Tuesday in CE: Sony is Light-years Ahead of Competition With Prototype Smartphone Camera
The smartphone camera has a long and exciting career. For a long time, cameras were not only the main selling point; they were the only reason to have a smartphone. Every year cameras got a few more megapixels, a better flash, more compatible software, and eventually a second lens.
However, manufacturers have seemingly hit a point of diminishing returns regarding hardware, because the strength of software is taking over. The prime example is Google's flagship Pixel, a single lens smartphone that is wholly supported by robust software to keep it in the conversation.
That hasn't stopped Sony from producing a new camera module that is a little bit of both. Right at the end of Mobile World Congress in Barcelona this year, a small keynote showed off their cutting-edge technology.
The secret sauce is in Sony's new Image Signal Processor, aptly named the Sony Fusion ISP, and it fires off both cameras simultaneously to take in an obscene amount of light. Sony claims that the camera technology they are pushing out delivers “unprecedented ISO sensitivity 51200 for photos and ISO 12800 for video.” For comparison, most flagship phones hit an ISO of about 3200, rarely hitting 6400.

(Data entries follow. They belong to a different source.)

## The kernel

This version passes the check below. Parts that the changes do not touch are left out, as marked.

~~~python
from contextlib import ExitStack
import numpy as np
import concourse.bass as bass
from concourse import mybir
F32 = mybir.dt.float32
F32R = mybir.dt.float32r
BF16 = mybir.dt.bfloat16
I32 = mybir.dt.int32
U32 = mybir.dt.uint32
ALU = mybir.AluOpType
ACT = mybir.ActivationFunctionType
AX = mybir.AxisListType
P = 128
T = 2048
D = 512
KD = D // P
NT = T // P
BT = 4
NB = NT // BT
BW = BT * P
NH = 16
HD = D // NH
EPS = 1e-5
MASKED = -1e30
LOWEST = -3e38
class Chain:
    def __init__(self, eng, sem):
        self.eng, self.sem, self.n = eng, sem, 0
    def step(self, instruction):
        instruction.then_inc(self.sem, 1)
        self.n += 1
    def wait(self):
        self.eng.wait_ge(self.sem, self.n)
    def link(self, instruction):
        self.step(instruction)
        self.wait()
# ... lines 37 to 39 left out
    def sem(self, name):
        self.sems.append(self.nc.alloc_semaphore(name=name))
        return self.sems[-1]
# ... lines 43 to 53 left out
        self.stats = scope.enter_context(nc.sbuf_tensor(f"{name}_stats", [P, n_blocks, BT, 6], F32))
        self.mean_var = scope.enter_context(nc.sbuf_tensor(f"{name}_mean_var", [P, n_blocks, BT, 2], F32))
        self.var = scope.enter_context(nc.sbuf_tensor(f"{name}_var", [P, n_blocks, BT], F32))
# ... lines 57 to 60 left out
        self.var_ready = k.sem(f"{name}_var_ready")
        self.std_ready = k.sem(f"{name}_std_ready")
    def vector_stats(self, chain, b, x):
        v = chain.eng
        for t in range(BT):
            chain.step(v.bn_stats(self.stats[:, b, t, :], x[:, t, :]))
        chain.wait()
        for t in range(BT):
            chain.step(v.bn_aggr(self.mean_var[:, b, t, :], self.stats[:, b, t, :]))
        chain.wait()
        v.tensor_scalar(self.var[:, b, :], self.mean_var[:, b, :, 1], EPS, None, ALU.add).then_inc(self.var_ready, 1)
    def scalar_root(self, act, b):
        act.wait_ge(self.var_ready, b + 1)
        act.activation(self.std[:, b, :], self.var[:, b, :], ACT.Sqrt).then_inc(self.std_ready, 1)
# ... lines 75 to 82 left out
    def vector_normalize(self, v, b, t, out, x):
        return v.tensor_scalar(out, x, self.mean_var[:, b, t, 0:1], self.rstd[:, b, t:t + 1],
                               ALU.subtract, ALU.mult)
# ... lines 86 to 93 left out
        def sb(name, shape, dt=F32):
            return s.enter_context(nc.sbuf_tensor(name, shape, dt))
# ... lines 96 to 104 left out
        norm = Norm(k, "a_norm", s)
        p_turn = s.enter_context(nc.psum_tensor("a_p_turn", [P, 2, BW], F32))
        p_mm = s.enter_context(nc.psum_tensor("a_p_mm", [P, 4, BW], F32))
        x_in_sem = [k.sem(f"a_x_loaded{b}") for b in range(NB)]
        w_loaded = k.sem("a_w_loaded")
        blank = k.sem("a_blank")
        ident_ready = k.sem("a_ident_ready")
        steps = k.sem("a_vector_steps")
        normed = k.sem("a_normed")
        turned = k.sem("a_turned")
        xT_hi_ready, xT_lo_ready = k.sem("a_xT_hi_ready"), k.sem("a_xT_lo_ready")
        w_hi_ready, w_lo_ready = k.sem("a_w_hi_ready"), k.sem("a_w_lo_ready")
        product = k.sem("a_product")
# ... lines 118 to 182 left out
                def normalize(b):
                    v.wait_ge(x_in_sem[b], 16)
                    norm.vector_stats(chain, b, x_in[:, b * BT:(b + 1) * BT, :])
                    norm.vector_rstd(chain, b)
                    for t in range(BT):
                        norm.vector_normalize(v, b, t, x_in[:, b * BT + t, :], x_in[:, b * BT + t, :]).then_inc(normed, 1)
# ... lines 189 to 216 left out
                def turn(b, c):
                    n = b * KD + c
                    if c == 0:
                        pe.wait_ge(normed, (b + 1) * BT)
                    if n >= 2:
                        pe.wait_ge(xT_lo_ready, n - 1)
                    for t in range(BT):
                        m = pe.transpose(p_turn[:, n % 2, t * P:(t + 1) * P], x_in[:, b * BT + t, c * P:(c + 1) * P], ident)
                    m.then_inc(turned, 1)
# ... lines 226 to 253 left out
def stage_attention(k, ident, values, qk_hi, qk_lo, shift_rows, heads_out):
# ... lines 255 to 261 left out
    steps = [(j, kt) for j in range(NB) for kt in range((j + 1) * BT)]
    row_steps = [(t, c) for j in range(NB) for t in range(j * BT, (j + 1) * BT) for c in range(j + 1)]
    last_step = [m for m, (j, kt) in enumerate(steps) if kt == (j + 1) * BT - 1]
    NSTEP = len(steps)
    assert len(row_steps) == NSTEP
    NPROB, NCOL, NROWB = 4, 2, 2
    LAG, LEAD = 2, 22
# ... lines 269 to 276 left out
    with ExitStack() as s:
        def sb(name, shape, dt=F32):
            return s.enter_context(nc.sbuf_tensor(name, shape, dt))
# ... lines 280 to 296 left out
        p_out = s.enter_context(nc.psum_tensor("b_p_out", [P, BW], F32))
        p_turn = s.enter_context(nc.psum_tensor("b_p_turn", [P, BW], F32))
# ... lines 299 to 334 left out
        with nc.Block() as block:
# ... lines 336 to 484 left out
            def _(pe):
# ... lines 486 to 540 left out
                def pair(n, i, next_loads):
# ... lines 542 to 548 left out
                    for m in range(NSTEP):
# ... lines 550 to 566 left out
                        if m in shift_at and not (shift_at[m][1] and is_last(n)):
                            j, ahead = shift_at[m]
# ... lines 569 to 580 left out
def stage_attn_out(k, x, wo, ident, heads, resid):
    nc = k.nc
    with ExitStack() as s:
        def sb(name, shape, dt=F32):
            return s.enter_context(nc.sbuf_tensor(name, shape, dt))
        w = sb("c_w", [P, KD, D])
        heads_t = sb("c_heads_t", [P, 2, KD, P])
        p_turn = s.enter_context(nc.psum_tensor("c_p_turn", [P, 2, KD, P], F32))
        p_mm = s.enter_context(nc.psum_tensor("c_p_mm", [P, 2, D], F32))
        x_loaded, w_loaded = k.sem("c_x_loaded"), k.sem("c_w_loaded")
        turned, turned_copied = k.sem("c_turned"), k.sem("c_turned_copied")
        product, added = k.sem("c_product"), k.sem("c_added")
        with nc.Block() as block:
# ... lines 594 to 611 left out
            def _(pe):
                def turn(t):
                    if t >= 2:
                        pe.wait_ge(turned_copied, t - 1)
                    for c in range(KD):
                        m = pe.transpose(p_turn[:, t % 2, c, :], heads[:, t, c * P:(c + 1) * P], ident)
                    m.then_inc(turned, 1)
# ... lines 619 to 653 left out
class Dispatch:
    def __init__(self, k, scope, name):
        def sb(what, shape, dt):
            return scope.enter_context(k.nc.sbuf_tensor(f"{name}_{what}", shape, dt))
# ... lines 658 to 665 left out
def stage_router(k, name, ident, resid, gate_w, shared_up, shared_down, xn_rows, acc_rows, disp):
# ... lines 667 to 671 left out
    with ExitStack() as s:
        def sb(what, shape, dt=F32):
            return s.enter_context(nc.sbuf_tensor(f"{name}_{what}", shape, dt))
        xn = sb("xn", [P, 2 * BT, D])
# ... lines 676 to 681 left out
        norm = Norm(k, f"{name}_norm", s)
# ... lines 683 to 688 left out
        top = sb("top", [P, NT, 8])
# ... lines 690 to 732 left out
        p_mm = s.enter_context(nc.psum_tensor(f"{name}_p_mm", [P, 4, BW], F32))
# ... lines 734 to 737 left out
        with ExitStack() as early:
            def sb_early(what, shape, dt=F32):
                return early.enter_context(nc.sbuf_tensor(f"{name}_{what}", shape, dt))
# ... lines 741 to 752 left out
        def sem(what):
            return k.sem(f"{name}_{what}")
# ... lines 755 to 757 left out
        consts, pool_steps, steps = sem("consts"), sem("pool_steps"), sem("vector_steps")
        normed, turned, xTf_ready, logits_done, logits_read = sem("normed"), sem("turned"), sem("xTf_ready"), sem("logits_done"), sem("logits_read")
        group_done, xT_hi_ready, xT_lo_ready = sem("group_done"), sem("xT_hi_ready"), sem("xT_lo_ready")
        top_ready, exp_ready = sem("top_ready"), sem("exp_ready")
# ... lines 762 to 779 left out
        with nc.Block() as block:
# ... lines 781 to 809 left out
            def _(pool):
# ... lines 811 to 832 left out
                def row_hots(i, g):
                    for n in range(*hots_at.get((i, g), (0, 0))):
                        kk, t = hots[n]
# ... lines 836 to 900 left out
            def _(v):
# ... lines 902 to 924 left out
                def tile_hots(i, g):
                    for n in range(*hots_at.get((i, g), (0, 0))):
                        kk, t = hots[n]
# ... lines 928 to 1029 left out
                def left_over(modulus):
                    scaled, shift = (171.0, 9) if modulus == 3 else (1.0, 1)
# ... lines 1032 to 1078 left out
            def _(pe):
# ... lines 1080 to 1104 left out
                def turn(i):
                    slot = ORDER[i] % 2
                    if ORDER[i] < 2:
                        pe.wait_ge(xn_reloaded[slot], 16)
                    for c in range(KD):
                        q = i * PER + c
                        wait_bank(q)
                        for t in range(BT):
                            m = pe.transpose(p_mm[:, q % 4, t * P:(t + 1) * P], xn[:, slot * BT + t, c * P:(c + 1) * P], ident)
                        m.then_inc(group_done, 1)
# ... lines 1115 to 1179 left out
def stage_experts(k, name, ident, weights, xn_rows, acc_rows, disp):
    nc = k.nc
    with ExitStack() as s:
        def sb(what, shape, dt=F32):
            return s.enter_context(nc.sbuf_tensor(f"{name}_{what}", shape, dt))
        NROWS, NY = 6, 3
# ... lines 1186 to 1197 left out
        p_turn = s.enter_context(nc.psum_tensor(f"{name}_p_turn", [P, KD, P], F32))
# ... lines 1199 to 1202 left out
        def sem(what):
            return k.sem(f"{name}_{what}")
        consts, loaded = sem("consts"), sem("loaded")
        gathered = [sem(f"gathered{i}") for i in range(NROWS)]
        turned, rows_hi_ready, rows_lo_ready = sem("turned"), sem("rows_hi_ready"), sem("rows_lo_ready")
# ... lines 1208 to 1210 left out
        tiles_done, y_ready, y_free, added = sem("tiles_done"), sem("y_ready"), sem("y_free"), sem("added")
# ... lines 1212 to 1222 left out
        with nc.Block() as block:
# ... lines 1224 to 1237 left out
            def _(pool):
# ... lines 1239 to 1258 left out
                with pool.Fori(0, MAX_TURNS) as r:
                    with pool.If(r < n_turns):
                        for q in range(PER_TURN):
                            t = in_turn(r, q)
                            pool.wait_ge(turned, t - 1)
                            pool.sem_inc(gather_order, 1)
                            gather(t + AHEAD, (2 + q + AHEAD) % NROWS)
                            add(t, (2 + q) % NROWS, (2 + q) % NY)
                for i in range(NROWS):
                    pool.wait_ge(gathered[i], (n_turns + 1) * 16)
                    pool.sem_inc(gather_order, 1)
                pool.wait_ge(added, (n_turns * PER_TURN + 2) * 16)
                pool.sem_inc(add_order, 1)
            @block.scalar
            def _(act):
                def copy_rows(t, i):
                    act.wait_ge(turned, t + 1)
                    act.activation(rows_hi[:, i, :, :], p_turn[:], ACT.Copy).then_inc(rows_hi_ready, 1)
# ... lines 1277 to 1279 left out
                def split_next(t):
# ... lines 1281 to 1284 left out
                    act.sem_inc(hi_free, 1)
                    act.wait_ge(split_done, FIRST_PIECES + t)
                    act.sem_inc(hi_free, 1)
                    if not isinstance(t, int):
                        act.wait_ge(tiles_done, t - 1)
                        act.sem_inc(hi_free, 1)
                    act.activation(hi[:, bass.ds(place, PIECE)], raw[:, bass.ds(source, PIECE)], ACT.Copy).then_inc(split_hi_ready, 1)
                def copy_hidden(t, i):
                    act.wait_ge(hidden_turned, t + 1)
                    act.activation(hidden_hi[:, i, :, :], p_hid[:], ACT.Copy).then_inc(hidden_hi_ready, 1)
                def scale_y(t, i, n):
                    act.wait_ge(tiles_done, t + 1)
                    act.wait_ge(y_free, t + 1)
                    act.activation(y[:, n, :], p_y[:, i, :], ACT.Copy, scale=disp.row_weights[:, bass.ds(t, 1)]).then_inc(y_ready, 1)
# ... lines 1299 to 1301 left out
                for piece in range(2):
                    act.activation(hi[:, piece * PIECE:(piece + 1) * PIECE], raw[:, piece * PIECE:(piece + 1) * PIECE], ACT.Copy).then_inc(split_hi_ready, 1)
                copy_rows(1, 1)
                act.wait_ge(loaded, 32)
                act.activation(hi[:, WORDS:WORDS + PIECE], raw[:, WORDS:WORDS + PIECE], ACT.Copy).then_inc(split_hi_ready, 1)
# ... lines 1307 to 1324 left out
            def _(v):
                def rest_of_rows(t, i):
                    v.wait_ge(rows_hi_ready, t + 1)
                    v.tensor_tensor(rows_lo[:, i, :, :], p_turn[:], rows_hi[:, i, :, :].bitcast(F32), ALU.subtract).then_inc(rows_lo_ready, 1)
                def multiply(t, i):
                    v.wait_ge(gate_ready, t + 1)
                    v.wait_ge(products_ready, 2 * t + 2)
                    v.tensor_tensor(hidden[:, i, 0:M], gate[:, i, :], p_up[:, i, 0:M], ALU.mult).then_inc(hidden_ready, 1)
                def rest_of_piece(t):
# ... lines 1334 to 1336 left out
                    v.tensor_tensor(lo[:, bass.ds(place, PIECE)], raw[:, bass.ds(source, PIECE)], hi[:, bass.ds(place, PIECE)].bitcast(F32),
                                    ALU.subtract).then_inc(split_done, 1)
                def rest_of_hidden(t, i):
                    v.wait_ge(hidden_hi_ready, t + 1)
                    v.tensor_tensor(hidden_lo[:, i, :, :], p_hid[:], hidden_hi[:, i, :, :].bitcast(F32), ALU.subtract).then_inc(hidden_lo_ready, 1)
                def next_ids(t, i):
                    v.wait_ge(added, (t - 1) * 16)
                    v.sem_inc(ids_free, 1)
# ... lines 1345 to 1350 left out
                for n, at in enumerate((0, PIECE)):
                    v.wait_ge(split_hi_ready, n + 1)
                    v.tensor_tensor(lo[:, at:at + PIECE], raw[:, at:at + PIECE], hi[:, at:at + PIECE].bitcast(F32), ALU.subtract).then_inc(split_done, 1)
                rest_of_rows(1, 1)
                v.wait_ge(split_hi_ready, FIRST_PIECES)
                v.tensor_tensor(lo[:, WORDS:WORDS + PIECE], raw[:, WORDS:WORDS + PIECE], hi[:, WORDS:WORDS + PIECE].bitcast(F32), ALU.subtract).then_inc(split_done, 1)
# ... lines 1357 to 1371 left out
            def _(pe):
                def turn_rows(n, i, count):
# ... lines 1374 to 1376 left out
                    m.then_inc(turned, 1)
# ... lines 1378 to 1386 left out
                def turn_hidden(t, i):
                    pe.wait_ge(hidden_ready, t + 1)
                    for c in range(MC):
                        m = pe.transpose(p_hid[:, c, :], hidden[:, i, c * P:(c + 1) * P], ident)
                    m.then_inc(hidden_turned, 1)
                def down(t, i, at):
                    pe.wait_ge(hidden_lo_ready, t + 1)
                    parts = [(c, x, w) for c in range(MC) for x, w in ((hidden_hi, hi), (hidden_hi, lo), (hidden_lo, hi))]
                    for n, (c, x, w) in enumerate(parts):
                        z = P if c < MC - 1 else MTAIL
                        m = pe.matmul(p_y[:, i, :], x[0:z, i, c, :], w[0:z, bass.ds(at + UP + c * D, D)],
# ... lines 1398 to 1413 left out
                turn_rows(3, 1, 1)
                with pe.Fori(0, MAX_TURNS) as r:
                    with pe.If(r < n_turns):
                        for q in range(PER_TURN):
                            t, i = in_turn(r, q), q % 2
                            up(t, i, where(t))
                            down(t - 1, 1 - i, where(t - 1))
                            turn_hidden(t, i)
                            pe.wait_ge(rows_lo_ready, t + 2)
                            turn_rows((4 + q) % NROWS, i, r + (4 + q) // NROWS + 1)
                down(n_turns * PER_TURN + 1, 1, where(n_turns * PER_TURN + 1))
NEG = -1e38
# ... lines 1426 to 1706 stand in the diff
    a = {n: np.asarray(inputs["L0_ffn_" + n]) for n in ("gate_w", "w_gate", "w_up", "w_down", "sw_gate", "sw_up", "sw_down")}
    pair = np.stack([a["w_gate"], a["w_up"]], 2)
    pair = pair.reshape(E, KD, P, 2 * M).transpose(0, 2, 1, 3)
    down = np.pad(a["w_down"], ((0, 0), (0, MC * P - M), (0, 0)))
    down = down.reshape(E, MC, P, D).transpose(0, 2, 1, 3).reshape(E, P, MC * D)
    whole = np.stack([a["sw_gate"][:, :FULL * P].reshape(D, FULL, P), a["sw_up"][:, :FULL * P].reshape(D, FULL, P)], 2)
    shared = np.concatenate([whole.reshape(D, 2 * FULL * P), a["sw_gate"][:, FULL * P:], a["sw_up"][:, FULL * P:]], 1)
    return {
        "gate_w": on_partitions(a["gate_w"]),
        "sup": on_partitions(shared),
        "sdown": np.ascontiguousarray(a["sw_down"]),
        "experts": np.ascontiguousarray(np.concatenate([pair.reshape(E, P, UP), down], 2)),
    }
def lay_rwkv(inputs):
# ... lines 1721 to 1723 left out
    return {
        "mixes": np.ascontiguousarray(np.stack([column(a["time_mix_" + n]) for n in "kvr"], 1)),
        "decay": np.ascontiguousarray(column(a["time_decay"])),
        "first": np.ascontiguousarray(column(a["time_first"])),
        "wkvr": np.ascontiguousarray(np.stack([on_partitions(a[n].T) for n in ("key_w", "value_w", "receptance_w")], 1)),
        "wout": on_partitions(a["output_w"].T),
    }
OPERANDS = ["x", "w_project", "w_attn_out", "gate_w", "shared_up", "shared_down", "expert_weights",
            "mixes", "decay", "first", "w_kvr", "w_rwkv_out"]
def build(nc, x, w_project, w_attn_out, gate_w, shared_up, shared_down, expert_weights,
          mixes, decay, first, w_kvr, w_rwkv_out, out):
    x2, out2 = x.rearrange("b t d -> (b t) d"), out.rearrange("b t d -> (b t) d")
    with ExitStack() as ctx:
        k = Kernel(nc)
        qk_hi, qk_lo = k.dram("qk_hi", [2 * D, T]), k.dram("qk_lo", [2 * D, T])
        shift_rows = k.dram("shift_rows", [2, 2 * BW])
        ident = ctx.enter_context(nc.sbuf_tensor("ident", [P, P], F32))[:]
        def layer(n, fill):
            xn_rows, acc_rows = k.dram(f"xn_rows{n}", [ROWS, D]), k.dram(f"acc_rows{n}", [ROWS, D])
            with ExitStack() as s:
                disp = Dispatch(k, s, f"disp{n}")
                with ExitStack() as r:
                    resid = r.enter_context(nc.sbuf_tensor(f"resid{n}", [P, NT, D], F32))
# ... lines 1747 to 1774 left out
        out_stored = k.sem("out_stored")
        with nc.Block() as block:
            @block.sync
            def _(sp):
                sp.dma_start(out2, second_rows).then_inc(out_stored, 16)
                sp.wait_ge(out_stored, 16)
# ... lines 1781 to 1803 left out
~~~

In other words, Sony is packing DSLR level photo and video reproduction into their smartphones, eventually. And according to Sony, it's a big emphasis on eventually. This is a technology that Sony wants to get right before they put it in a smartphone. "We want to make sure these cameras talk well with each other and really achieve something that can push the boundaries of the camera technology,” vice president of marketing Don Mesa told BGR during a brief interview.
Samsung Does the Most Samsung Thing Ever With Clever Smartphone Marketing
It would be hard to say we at Dealerscope aren't impressed with the mechanical aperture on Samsung's new Galaxy S9. It looks super slick and, although isn't a world first, has certainly been vacant from the smartphone scene since 2009. But, in typically Samsung fashion, they have overhyped a technology that ultimately gives a pretty standard response as far as industry competition is concerned.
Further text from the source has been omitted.